In the chart above, a classic five-wave impulse structure can be identified, with an extended third wave. If this interpretation is correct, then this structure has already been completed, and a corrective pattern of at least three waves is now expected. Therefore, in the near term, a rise in the pair is likely—but within a correction relative to the latest trend segment. Recent wave formations do not fit well into the higher-level structure, but the situation should become clearer over time. In the short term, the euro may recover toward 1.1568 and 1.1666.
On Friday, the EUR/USD pair rose by 45 points after gaining 120 the day before. There was no significant news in either Europe or the U.S., and even the Middle East provided little new information. Therefore, the decline in demand for the euro should be viewed calmly—it is just one of many minor corrective waves frequently seen on charts.
In my view, the market remains driven by geopolitics, but the news this week has slightly adjusted sentiment. Markets now expect the ECB to raise interest rates—provided inflation rises significantly in the coming months. Christine Lagarde acknowledged the possibility of tightening monetary policy, although the ECB's stance was more dovish than the Bank of England's and more hawkish than the Federal Reserve's.
If geopolitical factors move out of focus, EUR/USD may benefit from the ECB's relatively hawkish tone to build a more convincing upward corrective structure. Beyond that, forecasting becomes difficult, as geopolitical developments can change rapidly and unpredictably. If the pair declines again next week, it would suggest that monetary policy is currently far less important to the market than geopolitical developments. While traders could not ignore central bank meetings, Friday's price action did not reflect the strong signals from Wednesday and Thursday.
Thus, the current situation in the currency market is largely driven by geopolitics. Even if a solid corrective structure forms, the previous downward move was impulsive, meaning that once the correction is complete, a new downward trend phase may begin.

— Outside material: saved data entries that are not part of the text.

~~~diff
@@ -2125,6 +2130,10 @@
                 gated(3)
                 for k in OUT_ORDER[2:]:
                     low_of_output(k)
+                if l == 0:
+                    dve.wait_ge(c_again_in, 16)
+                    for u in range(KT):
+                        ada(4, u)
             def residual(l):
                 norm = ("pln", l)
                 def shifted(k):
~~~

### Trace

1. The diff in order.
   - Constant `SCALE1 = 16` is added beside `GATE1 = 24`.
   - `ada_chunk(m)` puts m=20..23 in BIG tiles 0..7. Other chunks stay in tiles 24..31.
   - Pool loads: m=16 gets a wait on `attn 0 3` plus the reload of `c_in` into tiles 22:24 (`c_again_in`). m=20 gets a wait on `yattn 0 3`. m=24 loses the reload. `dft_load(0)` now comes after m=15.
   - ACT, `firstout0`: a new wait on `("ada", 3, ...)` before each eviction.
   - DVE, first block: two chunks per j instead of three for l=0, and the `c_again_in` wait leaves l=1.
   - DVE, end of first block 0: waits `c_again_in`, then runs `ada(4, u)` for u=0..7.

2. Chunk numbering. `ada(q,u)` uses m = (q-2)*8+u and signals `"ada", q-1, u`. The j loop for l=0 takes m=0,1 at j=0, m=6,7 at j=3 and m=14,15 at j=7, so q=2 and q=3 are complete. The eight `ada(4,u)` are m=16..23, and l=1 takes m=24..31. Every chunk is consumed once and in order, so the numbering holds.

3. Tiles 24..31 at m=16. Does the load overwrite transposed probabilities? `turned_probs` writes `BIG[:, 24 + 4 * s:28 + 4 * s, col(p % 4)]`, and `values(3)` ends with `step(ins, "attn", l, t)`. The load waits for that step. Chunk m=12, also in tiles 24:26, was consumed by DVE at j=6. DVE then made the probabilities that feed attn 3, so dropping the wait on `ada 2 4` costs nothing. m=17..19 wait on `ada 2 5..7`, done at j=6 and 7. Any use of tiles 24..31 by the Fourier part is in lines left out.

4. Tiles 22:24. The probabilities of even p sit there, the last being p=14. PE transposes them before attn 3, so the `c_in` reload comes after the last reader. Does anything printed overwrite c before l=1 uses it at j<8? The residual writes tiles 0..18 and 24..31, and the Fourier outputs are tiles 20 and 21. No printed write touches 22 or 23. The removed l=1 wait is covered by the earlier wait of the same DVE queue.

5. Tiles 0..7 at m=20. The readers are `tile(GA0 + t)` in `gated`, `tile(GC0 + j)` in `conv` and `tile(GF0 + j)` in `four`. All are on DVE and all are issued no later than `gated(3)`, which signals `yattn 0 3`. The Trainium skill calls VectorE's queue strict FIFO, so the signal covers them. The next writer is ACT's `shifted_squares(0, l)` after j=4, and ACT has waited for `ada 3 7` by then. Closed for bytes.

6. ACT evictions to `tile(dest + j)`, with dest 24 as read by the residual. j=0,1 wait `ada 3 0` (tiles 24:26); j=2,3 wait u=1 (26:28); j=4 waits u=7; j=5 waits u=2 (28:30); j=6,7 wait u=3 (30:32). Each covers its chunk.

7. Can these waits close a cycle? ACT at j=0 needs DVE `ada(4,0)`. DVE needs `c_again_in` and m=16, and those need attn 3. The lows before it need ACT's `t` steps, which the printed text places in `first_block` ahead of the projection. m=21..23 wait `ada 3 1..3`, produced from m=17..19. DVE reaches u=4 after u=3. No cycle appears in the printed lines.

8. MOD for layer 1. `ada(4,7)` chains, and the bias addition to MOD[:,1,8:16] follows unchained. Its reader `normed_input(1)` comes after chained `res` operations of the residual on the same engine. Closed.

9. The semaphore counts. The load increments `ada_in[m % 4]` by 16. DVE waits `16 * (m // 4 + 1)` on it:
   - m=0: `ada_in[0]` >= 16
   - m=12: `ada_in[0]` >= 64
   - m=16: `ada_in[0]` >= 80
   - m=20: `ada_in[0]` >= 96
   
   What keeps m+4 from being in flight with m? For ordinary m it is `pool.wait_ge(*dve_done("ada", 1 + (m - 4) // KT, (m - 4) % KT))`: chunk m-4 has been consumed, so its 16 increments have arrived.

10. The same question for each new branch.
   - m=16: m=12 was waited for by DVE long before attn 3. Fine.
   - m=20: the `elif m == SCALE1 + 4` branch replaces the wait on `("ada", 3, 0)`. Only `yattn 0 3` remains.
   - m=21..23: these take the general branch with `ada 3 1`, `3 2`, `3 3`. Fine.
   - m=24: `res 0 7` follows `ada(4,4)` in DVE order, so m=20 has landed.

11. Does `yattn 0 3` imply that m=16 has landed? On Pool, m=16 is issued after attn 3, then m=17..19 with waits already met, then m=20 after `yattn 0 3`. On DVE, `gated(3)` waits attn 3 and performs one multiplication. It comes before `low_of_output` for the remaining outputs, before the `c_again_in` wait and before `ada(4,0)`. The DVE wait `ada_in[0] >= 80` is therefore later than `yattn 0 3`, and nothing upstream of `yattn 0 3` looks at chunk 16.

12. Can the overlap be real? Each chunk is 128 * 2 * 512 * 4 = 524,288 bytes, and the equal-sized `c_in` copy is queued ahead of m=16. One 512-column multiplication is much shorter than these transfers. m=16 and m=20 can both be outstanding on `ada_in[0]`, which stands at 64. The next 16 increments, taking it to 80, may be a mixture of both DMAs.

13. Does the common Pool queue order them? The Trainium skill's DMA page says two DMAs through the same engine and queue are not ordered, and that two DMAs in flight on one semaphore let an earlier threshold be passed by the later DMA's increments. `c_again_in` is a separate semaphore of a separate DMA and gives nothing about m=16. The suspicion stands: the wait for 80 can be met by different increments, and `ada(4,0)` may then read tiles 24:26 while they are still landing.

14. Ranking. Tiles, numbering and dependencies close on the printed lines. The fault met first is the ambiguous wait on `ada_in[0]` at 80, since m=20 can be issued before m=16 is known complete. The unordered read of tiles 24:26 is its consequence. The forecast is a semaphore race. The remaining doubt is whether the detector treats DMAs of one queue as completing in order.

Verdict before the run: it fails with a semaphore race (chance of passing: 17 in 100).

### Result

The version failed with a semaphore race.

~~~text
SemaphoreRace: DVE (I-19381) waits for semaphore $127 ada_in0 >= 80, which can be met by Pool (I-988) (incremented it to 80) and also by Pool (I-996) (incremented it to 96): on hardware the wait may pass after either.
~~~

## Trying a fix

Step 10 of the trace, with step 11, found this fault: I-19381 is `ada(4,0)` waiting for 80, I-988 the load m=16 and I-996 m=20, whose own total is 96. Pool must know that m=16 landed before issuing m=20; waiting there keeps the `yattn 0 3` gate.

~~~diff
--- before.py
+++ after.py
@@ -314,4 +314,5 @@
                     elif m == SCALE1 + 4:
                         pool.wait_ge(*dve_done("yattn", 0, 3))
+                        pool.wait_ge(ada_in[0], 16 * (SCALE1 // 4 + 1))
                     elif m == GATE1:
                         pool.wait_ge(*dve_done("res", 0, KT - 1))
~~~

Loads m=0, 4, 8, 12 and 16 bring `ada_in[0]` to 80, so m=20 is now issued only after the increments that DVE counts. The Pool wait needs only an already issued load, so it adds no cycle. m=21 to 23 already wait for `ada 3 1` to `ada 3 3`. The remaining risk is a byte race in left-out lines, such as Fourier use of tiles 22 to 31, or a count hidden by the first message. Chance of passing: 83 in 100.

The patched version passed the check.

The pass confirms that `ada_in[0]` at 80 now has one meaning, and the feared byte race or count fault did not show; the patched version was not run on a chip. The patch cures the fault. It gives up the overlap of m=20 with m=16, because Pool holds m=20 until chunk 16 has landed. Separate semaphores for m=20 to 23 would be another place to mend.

Based on this analysis, EUR/USD remains within an overall upward trend (as shown in the lower chart), but in the short term has begun forming a downward phase. Since the five-wave impulse structure appears complete, a rise toward 1.1568 and 1.1666 (corresponding to the 23.6% and 38.2% Fibonacci levels) can be expected over the next one to two weeks. Further movement will depend entirely on developments in the Middle East.
On a smaller timeframe, the entire upward trend is visible. The wave structure is somewhat irregular, as corrective waves differ in size—for example, the higher-degree wave 2 is smaller than the internal wave 2 within wave 3. This does occur. It is best to focus on clear and understandable structures rather than trying to strictly label every wave. A trend reversal may occur in the near future.